::: EXTRACTED RECORDS

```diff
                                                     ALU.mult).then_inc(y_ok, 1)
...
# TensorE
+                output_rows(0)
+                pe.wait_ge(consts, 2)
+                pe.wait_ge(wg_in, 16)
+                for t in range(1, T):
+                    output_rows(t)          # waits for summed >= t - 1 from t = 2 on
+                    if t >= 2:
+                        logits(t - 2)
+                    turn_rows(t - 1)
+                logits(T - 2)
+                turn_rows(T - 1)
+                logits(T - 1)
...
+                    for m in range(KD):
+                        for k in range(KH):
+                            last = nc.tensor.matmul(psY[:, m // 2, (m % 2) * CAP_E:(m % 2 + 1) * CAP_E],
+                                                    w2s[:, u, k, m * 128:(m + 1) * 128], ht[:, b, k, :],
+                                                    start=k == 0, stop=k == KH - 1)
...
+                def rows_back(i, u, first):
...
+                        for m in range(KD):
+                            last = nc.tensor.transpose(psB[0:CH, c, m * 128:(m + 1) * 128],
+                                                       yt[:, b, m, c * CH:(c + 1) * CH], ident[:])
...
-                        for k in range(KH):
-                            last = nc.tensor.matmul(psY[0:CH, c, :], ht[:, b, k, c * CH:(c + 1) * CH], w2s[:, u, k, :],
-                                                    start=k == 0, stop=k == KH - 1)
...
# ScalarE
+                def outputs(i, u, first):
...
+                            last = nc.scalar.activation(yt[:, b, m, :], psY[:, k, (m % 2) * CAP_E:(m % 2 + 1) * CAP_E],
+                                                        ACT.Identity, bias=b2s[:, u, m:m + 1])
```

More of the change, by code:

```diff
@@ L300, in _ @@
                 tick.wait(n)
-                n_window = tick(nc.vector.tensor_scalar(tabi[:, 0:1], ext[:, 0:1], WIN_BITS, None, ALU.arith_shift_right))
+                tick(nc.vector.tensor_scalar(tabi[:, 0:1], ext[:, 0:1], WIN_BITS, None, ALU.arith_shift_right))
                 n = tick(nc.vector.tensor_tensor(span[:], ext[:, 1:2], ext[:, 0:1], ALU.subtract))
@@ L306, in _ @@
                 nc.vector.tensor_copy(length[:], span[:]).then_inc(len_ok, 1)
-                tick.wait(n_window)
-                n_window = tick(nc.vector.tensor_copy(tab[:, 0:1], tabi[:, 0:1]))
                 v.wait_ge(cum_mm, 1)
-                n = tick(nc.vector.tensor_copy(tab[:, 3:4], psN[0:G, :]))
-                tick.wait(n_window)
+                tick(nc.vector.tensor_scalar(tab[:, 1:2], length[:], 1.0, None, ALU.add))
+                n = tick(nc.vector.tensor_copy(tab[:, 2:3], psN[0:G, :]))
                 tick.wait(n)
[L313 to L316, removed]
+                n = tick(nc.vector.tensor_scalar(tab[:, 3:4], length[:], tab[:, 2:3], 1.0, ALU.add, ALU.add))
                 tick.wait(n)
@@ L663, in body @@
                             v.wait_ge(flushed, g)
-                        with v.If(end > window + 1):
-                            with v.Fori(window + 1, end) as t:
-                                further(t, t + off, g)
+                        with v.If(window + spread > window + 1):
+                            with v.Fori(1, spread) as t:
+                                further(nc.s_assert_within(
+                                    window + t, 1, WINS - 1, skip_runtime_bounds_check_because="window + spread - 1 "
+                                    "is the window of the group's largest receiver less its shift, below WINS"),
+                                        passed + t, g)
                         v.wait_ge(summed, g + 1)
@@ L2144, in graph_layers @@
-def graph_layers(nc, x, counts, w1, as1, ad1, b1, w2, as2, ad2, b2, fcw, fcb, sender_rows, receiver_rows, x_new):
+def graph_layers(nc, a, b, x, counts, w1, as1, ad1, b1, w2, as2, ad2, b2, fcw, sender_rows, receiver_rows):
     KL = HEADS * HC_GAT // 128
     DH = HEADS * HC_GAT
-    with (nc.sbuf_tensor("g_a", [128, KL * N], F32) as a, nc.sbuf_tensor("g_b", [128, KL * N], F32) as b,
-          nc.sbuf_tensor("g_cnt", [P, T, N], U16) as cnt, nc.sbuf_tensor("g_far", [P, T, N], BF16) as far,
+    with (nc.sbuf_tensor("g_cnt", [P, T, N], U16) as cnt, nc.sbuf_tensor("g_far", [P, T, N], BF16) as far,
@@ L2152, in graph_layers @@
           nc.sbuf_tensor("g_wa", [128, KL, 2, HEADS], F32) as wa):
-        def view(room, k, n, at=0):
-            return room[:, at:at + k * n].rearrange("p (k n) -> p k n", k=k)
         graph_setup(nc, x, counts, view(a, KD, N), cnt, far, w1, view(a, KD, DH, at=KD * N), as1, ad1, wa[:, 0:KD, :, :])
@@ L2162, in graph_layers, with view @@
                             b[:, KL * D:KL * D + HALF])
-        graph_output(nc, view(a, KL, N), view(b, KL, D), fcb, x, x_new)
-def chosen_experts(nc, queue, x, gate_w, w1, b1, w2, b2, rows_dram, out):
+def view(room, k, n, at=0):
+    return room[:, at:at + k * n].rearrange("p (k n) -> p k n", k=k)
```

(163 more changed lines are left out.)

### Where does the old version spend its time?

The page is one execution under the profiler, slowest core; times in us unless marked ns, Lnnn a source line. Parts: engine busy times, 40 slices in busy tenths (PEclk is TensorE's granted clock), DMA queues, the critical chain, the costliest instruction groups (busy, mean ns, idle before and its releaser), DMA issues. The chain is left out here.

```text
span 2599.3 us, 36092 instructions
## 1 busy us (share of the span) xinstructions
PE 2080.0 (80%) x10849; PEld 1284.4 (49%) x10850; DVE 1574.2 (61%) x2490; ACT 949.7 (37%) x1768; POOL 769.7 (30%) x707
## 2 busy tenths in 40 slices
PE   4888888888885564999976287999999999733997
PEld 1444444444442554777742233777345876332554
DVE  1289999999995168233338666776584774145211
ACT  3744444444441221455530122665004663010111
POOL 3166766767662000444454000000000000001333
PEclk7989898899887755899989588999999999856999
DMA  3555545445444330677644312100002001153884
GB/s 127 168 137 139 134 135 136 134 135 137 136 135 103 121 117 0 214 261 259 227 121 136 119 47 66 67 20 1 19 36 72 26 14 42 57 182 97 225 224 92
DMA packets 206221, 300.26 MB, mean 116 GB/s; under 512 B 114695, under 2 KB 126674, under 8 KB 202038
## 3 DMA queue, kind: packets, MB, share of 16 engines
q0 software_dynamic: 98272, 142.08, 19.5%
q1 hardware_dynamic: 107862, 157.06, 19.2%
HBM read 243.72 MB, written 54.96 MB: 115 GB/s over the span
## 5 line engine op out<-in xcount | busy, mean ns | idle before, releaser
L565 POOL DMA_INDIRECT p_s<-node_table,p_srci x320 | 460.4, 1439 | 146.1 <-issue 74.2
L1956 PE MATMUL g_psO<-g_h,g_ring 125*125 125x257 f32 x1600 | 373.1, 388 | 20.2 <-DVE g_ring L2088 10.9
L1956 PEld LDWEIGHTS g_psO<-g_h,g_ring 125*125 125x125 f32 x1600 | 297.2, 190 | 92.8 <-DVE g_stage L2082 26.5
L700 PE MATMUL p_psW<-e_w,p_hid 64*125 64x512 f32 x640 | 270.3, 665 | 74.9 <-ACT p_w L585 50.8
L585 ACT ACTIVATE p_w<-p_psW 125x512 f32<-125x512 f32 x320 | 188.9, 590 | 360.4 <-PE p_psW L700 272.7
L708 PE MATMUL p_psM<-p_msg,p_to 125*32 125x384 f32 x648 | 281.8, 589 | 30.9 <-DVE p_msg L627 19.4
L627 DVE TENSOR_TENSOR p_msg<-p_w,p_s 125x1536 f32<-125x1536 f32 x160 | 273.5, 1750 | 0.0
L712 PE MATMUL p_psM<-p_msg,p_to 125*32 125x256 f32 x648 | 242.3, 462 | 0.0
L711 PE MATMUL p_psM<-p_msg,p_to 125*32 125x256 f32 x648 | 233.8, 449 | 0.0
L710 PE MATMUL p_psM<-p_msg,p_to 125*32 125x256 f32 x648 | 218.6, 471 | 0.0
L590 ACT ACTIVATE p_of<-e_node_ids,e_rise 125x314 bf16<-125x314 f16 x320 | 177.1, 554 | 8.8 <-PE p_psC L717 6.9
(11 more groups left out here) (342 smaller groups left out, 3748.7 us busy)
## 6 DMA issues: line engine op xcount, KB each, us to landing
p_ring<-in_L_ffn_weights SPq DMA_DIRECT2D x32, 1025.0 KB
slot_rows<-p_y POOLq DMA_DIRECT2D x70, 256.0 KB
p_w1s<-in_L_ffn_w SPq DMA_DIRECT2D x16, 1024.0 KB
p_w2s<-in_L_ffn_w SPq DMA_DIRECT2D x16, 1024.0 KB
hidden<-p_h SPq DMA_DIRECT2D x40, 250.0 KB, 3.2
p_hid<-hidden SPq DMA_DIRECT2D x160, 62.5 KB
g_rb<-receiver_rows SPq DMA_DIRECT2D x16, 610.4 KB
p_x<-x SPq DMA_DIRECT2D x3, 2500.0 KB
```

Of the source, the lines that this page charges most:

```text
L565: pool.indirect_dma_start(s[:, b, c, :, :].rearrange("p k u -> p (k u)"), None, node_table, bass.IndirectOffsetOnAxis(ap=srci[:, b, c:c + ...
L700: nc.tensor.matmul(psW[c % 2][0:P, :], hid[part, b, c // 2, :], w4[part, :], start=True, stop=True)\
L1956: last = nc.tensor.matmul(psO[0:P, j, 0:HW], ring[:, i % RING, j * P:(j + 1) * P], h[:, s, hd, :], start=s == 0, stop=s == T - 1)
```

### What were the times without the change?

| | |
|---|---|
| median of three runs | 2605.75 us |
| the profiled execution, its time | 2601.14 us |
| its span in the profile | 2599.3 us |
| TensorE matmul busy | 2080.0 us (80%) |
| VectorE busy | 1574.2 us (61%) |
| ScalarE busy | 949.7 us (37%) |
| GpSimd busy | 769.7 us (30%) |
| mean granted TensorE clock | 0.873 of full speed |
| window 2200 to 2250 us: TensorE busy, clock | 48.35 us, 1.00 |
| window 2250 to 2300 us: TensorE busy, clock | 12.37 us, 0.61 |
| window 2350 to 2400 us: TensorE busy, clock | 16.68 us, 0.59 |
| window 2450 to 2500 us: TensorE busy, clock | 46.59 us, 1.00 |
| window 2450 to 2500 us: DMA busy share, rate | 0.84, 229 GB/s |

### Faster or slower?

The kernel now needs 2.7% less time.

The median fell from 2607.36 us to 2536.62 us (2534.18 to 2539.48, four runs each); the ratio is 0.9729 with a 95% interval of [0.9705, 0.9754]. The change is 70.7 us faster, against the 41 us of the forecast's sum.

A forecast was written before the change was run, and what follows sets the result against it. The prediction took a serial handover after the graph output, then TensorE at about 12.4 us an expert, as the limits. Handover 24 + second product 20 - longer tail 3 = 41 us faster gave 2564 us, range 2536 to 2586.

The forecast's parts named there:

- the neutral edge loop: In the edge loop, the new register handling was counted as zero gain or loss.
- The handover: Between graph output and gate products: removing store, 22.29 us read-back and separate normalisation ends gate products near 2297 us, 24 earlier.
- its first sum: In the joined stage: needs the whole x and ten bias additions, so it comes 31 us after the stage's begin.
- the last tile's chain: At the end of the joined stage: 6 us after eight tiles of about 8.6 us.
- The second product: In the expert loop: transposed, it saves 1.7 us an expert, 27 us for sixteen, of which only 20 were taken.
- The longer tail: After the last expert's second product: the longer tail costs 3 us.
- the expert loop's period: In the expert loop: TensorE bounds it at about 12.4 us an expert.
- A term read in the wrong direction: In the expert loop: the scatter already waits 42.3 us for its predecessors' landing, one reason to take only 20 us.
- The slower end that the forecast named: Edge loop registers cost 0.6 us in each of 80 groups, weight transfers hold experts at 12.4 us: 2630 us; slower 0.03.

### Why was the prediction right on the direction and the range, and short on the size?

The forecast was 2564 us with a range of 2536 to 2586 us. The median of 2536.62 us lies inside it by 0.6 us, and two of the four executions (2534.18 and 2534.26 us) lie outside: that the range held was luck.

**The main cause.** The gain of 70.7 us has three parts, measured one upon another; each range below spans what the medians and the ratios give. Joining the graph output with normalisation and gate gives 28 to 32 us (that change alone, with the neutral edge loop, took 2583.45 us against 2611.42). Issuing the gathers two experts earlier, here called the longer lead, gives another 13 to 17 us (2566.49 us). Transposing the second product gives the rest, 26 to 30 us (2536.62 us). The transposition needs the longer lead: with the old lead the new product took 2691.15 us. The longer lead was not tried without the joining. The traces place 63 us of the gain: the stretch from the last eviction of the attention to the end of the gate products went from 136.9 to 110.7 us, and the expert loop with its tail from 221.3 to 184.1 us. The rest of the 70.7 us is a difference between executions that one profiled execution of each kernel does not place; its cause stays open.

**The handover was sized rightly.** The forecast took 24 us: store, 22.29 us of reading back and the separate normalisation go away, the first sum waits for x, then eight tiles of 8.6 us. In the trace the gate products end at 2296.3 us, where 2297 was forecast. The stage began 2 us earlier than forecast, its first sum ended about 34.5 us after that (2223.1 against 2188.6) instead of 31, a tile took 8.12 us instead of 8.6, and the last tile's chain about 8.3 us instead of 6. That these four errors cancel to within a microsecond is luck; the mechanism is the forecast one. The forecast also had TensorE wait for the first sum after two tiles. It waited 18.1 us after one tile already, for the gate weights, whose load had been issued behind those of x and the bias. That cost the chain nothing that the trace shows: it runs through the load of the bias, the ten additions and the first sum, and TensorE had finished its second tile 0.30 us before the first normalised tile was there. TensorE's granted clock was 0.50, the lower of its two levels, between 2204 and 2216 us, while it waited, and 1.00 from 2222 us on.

::::::

Only the lines above from the line containing "(163 more changed lines are left out.)" through the line containing "### Where does" should be retyped, exactly and with both ends included.

(163 more changed lines are left out.)

### Where does the old version spend its time?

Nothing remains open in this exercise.